Я посмотрел на свою спутницу. Она пожала плечами. И вдруг я ощутил как-то слитно и эту уединенную часть парка, и эту приглушенную музыку, и эту взрослую свежую девушку с тяжелыми веками и яркими губами, что-то покачнулось в моих глазах, я положил руки ей на плечи и в этот самый миг почувствовал, как тень какой-то большой и печальной мысли пронеслась надо мной и скрылась.

— Где же они могут быть? — спросил я, стараясь вернуть себе то странное состояние, которое было у меня за миг до этого. Но, видно, и она почувствовала, что во мне что-то изменилось.

— А я знаю? — сказала она, пожав плечами, и это можно было понять как слабую попытку освободиться.

Я опустил руки.

Мысль, которая открылась мне в это мгновение, так меня поразила, что я весь остаток вечера промолчал и где-то возле двенадцати часов, проводив до дому свою подругу, продолжал над ней думать.

Когда я положил руки на плечи этой девушки и увидел близко ее прекрасные сонные глаза под тяжелыми веками и почувствовал, что сейчас смогу ее поцеловать, мне неожиданно открылось, что в этот миг моя великая единственная любовь, покинув продуманное русло, почти безболезненно устремится в какой-то неожиданный боковой рукав. И тогда я почувствовал и даже как бы воочию увидел множественность самой жизни и, следовательно, моей жизни и моей любви.

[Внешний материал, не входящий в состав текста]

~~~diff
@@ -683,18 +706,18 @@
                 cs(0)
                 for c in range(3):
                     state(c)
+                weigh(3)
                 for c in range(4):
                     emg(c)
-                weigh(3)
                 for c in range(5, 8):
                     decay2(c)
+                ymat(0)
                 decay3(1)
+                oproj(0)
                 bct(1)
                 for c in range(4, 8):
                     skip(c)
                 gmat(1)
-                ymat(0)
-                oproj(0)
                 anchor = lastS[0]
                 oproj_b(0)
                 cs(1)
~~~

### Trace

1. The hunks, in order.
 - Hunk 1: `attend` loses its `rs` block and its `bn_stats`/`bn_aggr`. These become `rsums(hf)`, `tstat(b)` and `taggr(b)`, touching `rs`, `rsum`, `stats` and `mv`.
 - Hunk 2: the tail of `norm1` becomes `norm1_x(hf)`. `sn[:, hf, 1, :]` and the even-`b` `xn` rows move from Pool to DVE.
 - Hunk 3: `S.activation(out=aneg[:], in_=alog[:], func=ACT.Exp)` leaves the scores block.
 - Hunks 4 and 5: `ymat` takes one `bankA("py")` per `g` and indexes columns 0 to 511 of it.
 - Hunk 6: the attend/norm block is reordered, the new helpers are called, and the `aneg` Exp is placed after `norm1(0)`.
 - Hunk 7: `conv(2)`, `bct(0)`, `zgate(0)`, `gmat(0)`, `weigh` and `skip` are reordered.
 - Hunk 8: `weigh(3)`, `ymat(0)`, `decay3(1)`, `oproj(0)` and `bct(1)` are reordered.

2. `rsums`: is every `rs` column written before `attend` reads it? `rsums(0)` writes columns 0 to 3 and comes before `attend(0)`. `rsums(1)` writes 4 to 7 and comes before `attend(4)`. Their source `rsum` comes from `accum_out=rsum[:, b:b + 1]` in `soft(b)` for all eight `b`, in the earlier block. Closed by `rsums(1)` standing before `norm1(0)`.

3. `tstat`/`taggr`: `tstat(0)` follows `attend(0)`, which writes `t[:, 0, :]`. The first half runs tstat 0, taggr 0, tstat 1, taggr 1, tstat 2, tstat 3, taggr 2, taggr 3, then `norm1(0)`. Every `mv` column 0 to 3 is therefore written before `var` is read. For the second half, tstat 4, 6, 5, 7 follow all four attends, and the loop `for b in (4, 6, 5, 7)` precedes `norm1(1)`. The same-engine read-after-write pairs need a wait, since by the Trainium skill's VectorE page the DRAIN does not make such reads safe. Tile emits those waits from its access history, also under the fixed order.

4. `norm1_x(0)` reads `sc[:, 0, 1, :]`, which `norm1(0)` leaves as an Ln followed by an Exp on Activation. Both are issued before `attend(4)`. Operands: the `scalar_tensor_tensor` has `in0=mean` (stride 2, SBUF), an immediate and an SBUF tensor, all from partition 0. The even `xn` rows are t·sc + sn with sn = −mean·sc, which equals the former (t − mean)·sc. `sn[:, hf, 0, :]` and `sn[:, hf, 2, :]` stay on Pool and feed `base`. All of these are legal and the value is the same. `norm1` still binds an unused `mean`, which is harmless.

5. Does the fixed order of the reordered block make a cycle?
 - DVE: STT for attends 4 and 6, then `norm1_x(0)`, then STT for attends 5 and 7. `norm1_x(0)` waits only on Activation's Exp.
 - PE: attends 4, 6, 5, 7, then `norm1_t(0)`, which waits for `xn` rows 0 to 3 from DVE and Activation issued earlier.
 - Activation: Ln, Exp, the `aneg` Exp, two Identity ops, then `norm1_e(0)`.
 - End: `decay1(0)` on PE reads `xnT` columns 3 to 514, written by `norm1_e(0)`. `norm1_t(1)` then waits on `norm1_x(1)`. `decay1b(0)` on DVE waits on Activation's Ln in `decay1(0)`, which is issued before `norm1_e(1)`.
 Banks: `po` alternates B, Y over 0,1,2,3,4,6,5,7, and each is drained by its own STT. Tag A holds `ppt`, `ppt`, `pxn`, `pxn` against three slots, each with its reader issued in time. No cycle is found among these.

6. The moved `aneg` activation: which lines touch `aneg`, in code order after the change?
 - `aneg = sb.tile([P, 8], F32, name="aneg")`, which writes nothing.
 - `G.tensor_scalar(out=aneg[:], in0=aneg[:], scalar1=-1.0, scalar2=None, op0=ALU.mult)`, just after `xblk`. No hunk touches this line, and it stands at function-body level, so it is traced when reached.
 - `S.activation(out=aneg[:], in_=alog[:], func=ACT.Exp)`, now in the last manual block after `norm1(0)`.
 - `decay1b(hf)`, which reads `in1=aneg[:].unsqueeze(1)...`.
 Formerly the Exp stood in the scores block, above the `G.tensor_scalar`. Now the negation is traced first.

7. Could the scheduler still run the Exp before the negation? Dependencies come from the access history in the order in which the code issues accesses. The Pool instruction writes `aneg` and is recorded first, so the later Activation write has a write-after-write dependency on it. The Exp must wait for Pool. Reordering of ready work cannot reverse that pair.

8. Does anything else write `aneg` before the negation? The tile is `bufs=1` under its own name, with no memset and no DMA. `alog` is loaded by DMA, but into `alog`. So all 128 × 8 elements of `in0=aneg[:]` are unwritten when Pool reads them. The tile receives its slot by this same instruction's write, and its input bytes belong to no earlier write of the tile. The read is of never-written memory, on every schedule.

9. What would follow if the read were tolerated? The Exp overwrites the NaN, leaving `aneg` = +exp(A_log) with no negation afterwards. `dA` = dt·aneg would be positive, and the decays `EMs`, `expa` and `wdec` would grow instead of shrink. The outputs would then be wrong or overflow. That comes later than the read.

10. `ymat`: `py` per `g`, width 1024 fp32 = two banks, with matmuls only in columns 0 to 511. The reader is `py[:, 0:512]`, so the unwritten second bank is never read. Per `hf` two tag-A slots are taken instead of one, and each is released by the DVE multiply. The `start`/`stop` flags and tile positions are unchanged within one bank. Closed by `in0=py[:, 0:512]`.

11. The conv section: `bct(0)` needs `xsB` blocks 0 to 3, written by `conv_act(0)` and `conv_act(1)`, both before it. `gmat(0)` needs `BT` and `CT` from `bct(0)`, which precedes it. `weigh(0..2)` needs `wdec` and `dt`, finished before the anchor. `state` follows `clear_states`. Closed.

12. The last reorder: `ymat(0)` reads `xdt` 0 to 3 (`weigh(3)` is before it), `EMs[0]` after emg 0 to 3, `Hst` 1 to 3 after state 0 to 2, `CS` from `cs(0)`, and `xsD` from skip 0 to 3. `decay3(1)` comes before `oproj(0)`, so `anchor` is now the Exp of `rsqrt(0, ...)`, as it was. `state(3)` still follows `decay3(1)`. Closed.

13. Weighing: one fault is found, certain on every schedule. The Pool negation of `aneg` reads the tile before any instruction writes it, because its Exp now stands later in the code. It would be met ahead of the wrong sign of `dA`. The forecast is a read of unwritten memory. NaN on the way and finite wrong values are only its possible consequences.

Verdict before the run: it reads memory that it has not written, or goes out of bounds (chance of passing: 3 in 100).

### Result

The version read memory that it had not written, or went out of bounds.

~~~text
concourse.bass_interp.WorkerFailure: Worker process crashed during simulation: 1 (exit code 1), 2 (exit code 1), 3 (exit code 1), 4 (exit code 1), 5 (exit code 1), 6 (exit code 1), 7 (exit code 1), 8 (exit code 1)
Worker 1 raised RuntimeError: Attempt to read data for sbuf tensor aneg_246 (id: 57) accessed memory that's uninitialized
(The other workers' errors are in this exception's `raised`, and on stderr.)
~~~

И одновременно с этим у меня возникло ощущение, похожее на грустное предчувствие, что жизнь в самые свои высокие мгновенья будет приоткрываться мне в своей множественности и что я никогда не смогу воспользоваться одним из ее многочисленных ответвлений, я буду идти по намеченной стезе… Потому что нам эта ветвистость ни к чему, нам подавай единственное, неповторимое, главное. Ради такого нам не жаль голову размозжить и душу расквасить, а вариантность нам ни к чему, нам скучно с этой самой вариантностью, да ради нее мы и ухом не поведем и пальцем о палец не ударим!

Хотя я эту мысль сейчас как бы слегка развиваю, все-таки предстала она передо мной именно в тот милый и злополучный вечер.

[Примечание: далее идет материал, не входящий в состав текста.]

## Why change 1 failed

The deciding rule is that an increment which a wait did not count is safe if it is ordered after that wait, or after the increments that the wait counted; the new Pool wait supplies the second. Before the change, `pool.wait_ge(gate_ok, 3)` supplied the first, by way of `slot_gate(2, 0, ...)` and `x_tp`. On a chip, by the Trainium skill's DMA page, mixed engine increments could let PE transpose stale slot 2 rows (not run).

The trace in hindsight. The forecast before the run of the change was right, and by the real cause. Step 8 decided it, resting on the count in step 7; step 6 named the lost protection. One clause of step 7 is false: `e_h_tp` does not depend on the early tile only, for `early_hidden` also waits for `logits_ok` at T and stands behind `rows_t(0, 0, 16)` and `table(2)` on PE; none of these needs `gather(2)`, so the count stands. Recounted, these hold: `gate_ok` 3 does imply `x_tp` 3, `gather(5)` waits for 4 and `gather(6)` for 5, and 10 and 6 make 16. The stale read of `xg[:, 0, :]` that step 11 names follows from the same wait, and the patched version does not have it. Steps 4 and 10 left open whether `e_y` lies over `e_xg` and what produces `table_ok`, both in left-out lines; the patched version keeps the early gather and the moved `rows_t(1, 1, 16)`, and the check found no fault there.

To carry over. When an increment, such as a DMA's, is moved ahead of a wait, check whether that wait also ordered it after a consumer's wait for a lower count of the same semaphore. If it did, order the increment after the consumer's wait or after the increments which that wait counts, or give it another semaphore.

Не помню, как они объяснили свое исчезновение, и потому не хочу ничего придумывать; видно, как-то объяснили, и я поверил, потому что хотел поверить. Во всяком случае, время от времени мы продолжали встречаться. Иногда я впадал в отчаянье, но прирожденный оптимизм и память о том незабываемом письме в конце концов брали верх.

А сколько было горьких минут, когда казалось, что все погибло, что никакого письма не было, что все это мне просто приснилось.

Так однажды при мне, разговаривая с сестрой и вспоминая времена нашего совместного обучения, она вдруг сказала:

— Помнишь, какой он был тогда и какой теперь…

Она это сказала с каким-то тихим сожалением. Я похолодел от обиды, но промолчал. Ведь не станешь доказывать, что ты сегодня лучше, чем вчера, а завтра будешь лучше, чем сегодня, хотя доказывать это очень хотелось. В тот вечер, придя домой, я долго и безнадежно смотрел в зеркало на свое желтое, высосанное малярией лицо.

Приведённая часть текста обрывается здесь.